Zach Bauman

No. 35
- Position: Running back

Personal information
- Born: July 24, 1992 (age 34) Chandler, Arizona, U.S.
- Listed height: 5 ft 10 in (1.78 m)
- Listed weight: 200 lb (91 kg)

Career information
- High school: Hamilton
- College: Northern Arizona University
- NFL draft: 2014: undrafted

Career history
- Arizona Cardinals (2014)*; Edmonton Eskimos (2015)*;
- * Offseason or practice squad member only
- Stats at Pro Football Reference

= Zach Bauman =

American gridiron football player (born 1992)

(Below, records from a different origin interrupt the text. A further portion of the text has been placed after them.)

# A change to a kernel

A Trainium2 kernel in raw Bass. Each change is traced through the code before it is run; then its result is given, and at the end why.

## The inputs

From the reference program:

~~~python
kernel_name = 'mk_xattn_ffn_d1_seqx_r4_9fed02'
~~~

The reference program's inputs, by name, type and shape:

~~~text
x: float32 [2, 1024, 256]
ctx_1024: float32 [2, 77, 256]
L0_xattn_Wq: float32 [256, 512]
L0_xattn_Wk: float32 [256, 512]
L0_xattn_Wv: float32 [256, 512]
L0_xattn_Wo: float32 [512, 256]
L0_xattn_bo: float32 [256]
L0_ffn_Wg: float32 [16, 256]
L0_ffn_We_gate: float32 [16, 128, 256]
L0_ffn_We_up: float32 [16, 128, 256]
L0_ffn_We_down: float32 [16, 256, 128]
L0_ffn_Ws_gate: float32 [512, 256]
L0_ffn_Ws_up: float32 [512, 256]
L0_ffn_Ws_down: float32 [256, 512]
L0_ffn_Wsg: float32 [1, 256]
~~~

Zachary Jordan Bauman (born July 24, 1992) is an American former football running back. He played college football for the Northern Arizona University Lumberjacks. He was considered one of the top running backs in FCS history, being one of only nine players to rush for 1,000+ yards four times .

==Playing career==
===Northern Arizona===
Baumann played college football for the Northern Arizona Lumberjacks in the NCAA Division I Football Championship Subdivision (FCS) from 2010 to 2013. He was considered one of the top running backs in the FCS that year. While at Northern Arizona, he rushed for at least 1,000 yards for all four years of his eligibility, including 1,456 yards and 10 touchdowns as a senior. He was named to the first team in the Big Sky Conference three times.

===Arizona Cardinals===
The Arizona Cardinals signed Bauman to their practice squad on October 28, 2014. He was signed on December 16, 2014. On May 5, 2015, he was released by the Cardinals.

In the preseason of 2014, Bauman scored a touchdown on what was called the "most bizarre TD of early NFL preseason" in a game against the Minnesota Vikings. The play highlighted the rule that the center's snap to the quarterback is considered a backward pass and not a handoff, therefore the dropped ball was not a fumble and could be advanced. Bauman picked up the ball from the turf and ran it six yards for a touchdown.

Bauman participated in The Spring League in 2017.